I was a supervisor in the aerospace workshop when a tough ex-con, who worked in the hanger, approached me for help. Having straightened himself out, he was afraid for his kid brother, Somu, who was hanging out with street gangs. It was the 1970s and the police were waging an all-out campaign to rid the country of gangs. There was every risk that Somu might be arrested.

Would I be willing to employ Somu as a labourer in my workshop?

I had two conditions: Don’t interfere with my training regime and if Somu did not work out, I’ll fire him and this should not affect our friendship. Somu’s brother agreed.

I spoke to my boss, an old world gentleman from New Zealand, and Somu started work as a labourer – sweeping, cleaning and helping the mechanics. He was heavily tattooed and had ear piercings long before it became a fashion statement.

I did not make it easy for him and gave him plenty of overtime, which effectively curtailed his leisure hours.

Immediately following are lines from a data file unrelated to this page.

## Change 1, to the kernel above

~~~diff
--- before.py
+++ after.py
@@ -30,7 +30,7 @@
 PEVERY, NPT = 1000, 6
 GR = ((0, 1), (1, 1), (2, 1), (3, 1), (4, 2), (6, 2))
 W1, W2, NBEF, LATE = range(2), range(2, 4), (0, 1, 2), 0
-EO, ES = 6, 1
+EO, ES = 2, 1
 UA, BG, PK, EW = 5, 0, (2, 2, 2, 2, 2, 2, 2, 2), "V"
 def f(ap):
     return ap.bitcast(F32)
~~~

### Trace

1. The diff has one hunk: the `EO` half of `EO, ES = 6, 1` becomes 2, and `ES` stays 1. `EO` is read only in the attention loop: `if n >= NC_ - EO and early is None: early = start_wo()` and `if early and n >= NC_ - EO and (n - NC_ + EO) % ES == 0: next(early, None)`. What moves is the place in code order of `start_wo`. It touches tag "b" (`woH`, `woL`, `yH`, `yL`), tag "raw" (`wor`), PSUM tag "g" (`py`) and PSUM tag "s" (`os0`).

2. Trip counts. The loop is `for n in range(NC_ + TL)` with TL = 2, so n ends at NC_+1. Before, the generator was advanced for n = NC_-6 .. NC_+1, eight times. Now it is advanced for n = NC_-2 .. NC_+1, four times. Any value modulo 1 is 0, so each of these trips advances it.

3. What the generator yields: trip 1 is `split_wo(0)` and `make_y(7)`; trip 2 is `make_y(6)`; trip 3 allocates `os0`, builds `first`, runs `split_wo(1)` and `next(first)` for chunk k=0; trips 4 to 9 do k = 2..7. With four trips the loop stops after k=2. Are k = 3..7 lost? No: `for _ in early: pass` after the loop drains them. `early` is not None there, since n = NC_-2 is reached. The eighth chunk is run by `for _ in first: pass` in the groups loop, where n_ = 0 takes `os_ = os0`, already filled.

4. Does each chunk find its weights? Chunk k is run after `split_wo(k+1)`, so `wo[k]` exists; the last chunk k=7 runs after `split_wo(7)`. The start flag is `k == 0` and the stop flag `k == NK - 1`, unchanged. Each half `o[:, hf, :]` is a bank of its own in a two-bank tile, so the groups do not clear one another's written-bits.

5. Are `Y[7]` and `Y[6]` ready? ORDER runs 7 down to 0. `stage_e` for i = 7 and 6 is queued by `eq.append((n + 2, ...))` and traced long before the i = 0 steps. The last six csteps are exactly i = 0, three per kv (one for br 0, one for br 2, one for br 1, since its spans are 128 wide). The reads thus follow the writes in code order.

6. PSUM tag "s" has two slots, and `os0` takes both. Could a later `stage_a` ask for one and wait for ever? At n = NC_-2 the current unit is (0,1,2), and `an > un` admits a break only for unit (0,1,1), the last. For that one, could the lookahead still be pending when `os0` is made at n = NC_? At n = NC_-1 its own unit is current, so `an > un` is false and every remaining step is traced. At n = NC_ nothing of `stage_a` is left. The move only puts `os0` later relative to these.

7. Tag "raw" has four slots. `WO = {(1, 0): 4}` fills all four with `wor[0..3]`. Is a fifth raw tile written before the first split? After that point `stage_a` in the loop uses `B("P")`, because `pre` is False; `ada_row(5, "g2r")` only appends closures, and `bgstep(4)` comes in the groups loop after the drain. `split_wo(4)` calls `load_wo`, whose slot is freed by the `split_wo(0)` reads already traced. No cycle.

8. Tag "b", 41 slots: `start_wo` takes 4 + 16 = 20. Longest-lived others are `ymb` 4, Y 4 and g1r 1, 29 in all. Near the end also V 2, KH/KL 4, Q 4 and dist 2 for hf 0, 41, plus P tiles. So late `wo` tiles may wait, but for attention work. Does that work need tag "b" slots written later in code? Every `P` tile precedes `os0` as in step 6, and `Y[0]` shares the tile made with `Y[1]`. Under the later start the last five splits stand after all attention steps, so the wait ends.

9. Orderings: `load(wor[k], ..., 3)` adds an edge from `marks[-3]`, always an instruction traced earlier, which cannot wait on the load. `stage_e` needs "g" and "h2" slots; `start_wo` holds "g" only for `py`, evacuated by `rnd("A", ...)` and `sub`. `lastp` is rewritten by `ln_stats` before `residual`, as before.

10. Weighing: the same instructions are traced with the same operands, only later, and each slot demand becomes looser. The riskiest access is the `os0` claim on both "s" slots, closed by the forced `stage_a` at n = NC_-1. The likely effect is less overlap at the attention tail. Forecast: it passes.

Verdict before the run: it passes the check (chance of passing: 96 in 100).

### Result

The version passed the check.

In the 1980’s when I made workshop manager, I packed him off for specialist training in the UK. Back then, such overseas travel was a rare and sought-after privilege. While in the UK, I suggested he take a week off on vacation “to visit the excellent museums.” Somu did take that week off but I don’t think the museums formed part of his itinerary.

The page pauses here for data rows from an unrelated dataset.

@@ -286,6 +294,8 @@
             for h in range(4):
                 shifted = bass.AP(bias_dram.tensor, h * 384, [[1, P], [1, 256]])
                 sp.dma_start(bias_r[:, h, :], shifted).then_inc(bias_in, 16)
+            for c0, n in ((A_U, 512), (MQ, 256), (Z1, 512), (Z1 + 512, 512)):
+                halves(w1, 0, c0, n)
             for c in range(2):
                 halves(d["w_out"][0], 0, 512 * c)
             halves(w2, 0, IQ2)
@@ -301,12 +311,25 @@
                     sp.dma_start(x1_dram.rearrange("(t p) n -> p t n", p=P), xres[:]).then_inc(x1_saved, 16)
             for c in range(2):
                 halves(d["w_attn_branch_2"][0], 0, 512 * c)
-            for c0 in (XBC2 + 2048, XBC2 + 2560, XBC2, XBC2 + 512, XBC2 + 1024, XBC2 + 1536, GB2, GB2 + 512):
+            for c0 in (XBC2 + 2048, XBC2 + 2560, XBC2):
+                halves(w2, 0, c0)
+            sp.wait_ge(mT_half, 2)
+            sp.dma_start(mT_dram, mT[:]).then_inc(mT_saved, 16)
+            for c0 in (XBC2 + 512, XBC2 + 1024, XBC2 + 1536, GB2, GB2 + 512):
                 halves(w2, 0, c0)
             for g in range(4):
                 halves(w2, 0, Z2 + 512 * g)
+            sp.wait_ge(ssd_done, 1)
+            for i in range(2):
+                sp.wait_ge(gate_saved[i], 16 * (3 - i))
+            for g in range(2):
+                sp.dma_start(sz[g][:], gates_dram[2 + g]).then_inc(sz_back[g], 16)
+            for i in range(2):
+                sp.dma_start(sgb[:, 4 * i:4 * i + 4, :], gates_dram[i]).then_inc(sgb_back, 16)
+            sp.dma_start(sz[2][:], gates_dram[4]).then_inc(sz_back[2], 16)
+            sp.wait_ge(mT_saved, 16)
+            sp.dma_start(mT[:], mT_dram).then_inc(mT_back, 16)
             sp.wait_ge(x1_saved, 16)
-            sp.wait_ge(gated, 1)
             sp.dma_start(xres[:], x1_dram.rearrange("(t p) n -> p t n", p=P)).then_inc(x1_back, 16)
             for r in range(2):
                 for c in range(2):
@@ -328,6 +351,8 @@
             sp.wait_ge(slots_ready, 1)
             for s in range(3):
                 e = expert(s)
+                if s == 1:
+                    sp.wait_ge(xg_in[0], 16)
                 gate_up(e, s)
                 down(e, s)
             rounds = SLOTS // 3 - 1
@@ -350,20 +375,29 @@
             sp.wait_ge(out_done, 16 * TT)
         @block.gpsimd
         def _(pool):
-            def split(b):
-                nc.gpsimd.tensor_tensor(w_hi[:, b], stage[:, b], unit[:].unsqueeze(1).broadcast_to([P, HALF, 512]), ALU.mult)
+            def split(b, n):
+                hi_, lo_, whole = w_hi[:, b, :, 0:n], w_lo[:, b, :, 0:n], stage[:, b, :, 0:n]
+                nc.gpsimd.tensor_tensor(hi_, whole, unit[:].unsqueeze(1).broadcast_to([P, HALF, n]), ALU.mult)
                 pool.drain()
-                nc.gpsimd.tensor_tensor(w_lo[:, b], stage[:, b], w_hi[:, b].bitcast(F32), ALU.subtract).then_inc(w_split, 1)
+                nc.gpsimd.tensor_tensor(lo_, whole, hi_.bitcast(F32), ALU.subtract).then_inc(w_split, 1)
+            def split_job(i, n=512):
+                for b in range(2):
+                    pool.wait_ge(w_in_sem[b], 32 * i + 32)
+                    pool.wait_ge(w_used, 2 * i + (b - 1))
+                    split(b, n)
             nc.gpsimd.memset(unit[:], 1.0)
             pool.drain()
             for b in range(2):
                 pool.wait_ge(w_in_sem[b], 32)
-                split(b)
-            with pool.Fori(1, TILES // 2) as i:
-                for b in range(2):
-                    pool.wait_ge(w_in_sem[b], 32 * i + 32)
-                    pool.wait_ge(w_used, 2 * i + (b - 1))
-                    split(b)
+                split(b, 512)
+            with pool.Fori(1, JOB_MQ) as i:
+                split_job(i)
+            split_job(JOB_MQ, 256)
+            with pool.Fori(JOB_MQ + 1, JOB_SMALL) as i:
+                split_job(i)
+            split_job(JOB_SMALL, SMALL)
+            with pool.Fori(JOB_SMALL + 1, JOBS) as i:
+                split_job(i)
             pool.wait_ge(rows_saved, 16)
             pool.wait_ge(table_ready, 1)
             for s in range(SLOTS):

When I left the MNC in the 1990s, Somu was already a highly qualified technician and a certified NDT inspector. He married a beautiful woman and they have a lovely family.

Somu made it to workshop supervisor and remains gainfully employed in the aerospace industry.

He still wears silver earrings.

(Somu was one of four young school dropouts whom my supervisors and I nurtured over the years and sent for training in the UK and USA. Subsequently, the company put in place a formal apprenticeship program)

********** Copyright @ Eric Alagan, 2012 **********

51 comments

  1. I’ve been given breaks like this in my life. I find that folks who’ve had to strive for their successes are often more appreciative of the opportunities they’re given.

  2. Eric, I very much prize these stories of how you raised up by the bootstraps several of your supervisees during your years of working in aerospace! I myself mentored some similar young people. More than one of them, all successful in various ways, wear at least one piercing still! Wonderful examples you give us of refraining from judging a book by its cover and abandoning the practice of giving up on people. Bless you, dear man!

    1. Thank you Granbee – you need to relate your story too. We need all the positives we can spread as the world is increaingly worshipping the unholy trinity > I, ME, MYSELF

      Grandpa inculcated certain values and I try to live by them, sometimes at a cost to myself > but no regrets as I will repeat these if required. Lisa and I constantly pass on these lessons to our three children.

      It is so easy to slip down the path of self…to the Evil One but so difficult to climb the hill to the Good One.